**What is required:** Look through the entries and count each line that includes the string "this". Reply with the number alone.

**Raw data:**
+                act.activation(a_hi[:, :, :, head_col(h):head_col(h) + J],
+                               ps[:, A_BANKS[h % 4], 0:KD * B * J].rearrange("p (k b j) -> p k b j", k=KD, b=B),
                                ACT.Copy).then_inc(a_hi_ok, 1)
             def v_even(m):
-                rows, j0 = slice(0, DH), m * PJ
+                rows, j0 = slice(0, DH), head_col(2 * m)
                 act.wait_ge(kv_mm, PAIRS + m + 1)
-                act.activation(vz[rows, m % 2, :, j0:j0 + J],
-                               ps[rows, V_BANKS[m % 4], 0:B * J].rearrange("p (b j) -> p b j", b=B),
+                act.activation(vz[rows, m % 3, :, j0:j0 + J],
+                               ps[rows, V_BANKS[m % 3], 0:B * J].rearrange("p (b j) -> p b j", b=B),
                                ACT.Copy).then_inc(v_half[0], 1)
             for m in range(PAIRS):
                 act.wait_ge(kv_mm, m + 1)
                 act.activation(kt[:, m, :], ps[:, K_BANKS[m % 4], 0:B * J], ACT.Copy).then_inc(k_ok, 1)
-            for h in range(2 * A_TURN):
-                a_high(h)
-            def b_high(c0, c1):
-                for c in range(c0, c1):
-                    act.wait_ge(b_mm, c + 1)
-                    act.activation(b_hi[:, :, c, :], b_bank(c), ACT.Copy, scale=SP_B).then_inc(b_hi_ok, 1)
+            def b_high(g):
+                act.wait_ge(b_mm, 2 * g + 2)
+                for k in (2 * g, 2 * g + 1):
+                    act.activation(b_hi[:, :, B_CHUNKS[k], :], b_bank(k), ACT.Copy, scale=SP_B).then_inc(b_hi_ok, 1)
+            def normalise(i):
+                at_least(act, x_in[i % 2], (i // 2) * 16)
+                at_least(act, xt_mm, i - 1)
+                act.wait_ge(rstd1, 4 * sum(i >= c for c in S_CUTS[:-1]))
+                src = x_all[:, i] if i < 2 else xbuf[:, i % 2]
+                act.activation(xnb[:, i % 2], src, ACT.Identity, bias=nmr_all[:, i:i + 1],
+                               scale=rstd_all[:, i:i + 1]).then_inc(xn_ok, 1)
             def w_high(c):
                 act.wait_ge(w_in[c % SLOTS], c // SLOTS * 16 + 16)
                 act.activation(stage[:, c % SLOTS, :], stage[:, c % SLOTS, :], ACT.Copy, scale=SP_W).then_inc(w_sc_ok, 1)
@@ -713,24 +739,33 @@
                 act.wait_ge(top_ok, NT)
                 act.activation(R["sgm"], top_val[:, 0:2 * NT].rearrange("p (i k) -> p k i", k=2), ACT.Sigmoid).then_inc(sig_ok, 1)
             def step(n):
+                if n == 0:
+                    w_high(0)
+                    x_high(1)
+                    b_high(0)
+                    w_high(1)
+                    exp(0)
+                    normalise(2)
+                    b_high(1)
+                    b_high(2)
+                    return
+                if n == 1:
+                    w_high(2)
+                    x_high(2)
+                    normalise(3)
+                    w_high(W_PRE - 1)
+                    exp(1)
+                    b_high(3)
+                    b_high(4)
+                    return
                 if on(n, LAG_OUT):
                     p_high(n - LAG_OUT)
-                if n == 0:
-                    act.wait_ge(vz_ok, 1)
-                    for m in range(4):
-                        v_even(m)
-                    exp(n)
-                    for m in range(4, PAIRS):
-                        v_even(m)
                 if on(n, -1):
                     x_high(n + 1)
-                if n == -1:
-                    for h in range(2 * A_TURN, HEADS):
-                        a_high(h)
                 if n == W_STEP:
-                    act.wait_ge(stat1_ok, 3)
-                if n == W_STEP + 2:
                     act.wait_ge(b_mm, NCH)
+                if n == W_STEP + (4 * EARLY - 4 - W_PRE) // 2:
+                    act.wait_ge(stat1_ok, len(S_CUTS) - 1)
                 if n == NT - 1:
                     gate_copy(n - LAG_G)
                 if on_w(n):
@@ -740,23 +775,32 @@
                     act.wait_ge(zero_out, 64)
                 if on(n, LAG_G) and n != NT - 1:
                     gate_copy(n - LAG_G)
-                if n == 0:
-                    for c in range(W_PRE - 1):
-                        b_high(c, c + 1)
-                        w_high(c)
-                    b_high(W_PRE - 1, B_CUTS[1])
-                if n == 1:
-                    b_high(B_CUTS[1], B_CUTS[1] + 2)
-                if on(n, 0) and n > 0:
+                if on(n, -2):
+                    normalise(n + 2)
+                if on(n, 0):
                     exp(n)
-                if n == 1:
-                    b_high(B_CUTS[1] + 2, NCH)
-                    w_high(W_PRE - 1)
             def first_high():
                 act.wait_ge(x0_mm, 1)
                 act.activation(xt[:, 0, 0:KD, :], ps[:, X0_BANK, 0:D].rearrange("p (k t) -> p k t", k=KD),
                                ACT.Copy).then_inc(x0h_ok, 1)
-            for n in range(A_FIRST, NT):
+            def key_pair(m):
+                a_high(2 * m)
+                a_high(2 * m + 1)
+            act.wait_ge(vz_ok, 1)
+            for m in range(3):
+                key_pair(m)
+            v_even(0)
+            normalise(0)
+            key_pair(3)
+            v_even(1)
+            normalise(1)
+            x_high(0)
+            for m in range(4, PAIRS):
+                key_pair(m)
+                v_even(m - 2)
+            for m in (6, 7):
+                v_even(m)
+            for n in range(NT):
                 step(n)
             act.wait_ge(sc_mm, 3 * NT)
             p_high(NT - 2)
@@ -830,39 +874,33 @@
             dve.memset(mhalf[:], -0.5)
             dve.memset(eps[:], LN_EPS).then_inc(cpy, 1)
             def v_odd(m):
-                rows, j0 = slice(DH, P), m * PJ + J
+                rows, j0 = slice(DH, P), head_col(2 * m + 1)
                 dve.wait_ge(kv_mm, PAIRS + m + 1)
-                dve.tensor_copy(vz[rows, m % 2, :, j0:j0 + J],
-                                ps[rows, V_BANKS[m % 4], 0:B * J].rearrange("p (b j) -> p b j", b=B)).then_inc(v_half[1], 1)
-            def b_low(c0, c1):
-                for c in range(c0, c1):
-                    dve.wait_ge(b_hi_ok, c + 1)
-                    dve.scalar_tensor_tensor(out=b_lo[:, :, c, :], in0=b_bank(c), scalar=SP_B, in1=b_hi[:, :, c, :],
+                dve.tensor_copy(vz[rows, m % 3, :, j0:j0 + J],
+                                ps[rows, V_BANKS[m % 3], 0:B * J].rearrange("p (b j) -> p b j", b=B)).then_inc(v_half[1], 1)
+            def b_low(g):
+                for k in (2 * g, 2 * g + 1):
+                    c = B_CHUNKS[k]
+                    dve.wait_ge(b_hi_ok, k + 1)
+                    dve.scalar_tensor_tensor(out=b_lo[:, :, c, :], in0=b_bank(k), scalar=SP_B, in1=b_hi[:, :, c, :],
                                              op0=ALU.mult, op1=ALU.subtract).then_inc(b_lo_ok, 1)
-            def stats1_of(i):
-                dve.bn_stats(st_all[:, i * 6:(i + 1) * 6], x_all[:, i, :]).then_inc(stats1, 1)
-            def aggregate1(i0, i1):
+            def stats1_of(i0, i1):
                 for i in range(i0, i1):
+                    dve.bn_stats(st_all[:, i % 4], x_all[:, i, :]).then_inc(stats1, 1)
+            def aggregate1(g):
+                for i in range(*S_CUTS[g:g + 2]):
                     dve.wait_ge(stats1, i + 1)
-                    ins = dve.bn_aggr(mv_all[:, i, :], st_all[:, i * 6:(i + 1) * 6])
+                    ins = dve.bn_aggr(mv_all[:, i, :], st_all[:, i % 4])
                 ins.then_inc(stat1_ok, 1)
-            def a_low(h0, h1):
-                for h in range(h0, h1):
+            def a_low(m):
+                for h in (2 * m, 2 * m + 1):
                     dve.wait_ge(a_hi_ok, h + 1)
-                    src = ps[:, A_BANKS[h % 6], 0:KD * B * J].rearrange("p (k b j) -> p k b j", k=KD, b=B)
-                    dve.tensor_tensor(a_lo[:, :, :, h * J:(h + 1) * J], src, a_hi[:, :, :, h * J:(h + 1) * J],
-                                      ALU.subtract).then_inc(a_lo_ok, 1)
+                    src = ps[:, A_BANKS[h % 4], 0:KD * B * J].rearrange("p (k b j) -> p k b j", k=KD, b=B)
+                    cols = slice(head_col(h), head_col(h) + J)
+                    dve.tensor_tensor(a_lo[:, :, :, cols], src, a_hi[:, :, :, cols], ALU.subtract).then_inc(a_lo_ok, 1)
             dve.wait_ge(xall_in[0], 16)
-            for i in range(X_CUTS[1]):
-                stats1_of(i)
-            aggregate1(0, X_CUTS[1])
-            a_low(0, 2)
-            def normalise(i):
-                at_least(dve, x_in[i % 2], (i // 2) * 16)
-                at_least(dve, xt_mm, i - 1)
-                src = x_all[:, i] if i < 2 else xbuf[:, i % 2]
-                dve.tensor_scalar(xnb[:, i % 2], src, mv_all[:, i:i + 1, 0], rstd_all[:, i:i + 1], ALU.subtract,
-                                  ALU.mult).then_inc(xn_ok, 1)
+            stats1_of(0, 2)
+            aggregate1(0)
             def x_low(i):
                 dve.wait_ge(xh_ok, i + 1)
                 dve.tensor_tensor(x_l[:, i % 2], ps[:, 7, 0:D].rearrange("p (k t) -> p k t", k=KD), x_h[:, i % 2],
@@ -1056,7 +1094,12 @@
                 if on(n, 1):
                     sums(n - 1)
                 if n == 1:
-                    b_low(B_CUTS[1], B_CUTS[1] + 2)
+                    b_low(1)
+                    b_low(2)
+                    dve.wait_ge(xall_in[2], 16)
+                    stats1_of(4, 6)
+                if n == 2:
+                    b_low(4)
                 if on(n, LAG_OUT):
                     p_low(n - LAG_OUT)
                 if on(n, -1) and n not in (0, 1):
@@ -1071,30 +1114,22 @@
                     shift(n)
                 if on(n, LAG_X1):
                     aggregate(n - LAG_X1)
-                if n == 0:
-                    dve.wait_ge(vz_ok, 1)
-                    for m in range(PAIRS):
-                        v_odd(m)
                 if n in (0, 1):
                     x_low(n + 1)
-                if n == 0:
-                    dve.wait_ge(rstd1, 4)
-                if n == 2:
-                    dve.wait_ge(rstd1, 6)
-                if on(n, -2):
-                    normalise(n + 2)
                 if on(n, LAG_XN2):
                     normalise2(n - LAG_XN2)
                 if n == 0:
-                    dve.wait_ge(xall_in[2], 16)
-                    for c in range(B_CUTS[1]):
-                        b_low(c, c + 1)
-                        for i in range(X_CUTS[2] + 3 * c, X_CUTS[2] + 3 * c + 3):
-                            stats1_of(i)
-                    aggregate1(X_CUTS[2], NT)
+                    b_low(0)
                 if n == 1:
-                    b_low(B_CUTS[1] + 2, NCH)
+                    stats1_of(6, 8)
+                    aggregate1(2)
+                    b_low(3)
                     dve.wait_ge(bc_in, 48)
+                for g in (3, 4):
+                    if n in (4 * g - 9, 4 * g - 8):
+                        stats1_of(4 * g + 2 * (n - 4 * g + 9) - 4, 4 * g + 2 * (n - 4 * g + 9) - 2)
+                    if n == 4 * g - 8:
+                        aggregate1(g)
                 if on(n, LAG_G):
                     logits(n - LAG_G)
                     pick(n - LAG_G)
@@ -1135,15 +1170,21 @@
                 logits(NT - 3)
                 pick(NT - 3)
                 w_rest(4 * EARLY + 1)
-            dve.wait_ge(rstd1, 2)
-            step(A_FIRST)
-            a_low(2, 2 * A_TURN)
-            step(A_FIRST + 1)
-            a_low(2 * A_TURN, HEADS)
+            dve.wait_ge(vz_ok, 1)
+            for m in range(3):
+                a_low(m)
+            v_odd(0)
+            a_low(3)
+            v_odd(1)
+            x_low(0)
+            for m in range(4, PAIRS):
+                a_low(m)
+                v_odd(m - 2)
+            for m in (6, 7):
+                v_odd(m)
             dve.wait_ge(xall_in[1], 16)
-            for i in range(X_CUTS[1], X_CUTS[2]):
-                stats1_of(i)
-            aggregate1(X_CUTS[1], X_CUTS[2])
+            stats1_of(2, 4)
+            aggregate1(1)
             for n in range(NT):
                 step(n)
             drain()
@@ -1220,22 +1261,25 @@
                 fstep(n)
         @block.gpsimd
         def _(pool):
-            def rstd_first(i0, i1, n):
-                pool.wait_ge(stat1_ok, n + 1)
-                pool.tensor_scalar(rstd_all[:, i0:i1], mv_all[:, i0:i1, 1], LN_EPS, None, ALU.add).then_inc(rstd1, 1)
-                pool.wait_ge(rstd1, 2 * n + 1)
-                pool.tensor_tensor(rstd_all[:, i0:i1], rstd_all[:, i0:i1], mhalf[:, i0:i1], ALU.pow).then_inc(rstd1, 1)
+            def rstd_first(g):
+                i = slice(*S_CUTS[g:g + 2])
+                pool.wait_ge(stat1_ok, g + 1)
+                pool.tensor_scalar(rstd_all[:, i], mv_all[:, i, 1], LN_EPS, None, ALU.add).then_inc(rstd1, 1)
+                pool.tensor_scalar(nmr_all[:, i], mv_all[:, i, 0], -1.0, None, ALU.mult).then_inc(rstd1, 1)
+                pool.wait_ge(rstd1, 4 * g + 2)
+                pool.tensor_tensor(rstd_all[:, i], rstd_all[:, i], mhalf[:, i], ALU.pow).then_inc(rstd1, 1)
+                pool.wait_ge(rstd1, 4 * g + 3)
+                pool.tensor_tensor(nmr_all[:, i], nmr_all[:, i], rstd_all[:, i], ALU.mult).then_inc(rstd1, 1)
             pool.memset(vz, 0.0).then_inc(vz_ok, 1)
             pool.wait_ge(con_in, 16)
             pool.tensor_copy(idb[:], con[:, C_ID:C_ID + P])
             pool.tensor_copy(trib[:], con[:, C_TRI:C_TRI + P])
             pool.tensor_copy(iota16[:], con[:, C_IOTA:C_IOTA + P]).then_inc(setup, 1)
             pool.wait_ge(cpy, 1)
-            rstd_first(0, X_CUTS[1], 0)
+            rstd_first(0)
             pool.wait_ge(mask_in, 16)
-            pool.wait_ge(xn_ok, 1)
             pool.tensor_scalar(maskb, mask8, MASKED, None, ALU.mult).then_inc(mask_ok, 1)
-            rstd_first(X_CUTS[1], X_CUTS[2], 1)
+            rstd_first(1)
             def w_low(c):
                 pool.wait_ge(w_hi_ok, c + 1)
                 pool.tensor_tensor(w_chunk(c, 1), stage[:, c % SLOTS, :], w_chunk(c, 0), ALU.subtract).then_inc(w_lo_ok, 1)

--

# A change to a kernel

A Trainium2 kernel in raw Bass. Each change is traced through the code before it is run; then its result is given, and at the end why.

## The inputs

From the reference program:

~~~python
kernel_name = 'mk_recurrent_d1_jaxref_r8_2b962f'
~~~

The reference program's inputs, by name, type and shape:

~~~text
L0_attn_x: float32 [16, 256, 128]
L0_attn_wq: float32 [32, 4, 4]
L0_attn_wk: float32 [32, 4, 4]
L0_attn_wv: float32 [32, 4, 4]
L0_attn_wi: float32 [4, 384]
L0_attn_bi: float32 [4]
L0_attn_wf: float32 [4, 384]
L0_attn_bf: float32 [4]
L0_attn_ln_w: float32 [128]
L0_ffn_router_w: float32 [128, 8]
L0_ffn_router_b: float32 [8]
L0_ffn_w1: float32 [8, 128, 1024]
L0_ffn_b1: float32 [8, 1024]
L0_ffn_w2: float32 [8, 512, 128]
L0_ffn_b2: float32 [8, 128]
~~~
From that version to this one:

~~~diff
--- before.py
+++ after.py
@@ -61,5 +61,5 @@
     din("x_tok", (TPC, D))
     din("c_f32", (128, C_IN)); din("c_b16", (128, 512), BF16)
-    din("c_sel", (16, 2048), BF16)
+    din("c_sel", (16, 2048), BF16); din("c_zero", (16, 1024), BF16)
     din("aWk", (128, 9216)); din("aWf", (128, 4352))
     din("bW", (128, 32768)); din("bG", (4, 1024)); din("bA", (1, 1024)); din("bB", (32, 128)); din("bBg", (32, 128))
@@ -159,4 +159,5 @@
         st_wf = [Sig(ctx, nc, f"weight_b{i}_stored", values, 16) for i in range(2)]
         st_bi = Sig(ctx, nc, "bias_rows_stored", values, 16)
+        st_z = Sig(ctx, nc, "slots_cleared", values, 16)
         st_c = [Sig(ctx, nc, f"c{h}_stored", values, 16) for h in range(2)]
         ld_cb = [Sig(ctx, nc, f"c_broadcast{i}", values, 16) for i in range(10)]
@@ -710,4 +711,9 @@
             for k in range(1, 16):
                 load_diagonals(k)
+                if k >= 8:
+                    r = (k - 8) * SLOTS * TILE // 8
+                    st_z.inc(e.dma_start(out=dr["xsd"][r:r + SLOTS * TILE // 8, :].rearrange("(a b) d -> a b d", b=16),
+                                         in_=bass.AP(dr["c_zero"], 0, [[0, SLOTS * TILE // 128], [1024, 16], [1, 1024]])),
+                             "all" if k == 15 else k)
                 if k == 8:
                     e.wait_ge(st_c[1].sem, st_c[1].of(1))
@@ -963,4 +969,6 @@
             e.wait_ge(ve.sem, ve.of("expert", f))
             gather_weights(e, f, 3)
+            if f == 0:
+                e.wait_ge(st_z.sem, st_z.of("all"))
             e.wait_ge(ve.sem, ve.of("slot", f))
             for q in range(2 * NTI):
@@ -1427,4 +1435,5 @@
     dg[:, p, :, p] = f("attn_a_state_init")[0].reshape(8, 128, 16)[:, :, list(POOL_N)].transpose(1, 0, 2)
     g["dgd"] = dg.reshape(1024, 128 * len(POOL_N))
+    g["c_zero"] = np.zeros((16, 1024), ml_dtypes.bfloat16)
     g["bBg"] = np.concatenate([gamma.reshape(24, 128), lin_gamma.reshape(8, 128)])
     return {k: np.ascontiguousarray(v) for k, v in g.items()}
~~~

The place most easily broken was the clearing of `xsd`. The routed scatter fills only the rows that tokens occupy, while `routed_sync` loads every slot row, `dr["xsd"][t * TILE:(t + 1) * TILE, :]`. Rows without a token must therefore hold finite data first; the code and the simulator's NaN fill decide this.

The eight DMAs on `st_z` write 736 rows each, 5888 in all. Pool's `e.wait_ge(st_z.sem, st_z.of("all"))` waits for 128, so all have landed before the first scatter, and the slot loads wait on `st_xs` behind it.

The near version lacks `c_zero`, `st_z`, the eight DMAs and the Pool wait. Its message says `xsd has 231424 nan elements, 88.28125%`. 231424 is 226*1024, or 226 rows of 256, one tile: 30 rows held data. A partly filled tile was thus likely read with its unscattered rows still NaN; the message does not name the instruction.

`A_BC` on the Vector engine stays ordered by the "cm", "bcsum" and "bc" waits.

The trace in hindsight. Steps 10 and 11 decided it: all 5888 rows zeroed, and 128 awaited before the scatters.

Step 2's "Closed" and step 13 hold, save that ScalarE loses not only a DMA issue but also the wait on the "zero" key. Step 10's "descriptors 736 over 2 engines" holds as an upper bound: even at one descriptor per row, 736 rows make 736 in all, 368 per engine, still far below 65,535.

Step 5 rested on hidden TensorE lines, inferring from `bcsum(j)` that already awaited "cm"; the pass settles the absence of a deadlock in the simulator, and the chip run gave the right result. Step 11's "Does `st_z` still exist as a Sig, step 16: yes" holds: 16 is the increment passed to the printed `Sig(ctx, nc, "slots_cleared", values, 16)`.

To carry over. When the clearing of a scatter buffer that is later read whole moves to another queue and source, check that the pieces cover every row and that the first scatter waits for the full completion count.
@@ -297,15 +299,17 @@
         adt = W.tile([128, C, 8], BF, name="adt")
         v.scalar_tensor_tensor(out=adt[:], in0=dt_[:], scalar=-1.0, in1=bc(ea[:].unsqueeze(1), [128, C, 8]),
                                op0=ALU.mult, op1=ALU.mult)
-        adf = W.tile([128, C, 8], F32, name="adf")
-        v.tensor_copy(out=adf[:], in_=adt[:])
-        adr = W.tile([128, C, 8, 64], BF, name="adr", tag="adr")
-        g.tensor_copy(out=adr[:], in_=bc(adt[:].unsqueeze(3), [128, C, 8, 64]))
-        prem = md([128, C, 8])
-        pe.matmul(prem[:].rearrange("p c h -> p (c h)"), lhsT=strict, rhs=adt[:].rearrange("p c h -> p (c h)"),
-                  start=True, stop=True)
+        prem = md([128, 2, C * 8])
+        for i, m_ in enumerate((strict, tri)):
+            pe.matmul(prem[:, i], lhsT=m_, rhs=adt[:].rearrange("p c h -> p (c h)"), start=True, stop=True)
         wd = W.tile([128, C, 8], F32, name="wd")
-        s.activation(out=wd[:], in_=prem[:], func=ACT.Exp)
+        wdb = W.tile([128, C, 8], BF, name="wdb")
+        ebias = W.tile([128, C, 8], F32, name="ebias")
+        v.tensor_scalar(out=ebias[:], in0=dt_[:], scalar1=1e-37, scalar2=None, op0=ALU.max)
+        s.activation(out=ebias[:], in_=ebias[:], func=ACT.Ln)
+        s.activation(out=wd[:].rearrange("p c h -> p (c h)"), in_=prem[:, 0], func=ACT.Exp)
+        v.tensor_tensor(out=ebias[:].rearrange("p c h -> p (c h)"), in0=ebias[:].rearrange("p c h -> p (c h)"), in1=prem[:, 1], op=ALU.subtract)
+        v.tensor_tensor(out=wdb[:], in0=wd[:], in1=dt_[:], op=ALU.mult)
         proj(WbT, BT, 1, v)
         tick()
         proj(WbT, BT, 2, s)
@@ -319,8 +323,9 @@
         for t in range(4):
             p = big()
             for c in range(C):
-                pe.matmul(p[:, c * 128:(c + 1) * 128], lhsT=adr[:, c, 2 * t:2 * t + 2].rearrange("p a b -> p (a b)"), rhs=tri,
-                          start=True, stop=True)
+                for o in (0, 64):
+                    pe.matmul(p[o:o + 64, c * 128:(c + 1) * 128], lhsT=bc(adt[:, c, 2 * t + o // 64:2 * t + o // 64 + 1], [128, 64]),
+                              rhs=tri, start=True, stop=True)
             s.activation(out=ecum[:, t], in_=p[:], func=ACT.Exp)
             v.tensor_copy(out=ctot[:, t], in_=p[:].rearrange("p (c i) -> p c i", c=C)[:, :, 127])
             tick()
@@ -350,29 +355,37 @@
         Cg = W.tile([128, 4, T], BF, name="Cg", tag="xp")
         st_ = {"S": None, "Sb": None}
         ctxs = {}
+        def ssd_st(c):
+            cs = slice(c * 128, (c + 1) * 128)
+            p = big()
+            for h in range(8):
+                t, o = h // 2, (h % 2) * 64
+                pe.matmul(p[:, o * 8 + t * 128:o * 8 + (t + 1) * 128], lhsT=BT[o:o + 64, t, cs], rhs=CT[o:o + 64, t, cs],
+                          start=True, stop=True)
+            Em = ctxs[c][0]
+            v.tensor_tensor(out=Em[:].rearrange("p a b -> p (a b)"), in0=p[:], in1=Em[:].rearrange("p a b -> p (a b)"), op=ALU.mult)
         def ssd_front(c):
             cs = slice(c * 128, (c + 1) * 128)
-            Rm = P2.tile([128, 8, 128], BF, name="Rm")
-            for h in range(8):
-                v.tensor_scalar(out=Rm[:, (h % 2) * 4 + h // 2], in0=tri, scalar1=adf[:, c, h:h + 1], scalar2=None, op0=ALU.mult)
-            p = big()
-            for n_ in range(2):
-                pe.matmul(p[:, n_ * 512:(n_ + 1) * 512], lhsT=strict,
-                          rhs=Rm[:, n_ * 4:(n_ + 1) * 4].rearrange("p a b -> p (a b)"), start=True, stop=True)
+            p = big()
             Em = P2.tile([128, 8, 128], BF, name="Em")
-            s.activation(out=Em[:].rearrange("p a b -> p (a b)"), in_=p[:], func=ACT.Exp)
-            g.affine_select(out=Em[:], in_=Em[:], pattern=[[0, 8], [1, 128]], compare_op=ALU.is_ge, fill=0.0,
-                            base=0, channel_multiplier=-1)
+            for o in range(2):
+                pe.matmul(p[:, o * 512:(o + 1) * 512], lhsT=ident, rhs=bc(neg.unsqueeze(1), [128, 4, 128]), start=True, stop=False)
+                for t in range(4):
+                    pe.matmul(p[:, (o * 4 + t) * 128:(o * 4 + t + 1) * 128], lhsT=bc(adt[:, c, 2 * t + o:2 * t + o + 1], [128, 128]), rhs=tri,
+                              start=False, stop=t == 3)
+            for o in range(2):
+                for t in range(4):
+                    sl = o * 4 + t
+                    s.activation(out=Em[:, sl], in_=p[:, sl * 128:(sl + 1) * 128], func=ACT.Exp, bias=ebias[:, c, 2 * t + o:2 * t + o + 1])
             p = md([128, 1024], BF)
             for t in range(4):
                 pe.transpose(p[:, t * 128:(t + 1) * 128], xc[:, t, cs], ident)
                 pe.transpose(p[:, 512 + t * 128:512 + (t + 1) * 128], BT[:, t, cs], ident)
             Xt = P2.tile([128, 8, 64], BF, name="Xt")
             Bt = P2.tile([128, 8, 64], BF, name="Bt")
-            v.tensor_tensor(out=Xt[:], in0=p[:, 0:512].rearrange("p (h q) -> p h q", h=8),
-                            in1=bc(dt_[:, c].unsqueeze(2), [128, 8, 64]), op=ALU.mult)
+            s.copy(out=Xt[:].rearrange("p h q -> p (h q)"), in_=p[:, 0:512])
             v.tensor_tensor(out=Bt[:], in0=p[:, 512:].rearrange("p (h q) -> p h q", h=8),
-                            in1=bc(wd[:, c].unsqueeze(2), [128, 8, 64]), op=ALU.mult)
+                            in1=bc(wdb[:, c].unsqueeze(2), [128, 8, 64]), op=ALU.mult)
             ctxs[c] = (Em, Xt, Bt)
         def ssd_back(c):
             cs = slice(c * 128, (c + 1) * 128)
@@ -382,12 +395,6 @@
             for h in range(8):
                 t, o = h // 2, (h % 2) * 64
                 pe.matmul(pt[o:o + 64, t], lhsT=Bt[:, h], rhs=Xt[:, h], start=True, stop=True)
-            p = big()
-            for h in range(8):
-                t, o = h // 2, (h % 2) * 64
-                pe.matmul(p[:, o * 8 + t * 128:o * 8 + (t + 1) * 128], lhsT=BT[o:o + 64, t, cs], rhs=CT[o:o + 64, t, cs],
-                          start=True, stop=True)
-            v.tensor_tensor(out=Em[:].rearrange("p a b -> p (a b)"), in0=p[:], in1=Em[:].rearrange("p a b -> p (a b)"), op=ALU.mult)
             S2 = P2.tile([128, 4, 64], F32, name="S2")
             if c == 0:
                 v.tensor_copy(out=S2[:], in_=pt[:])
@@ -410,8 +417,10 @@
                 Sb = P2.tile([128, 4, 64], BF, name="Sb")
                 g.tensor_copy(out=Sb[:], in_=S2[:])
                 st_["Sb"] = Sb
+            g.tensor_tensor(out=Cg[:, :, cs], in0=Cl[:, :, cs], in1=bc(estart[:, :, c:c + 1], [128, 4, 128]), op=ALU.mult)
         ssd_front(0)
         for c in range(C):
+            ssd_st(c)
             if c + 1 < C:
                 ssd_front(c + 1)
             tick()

**Reply:** 2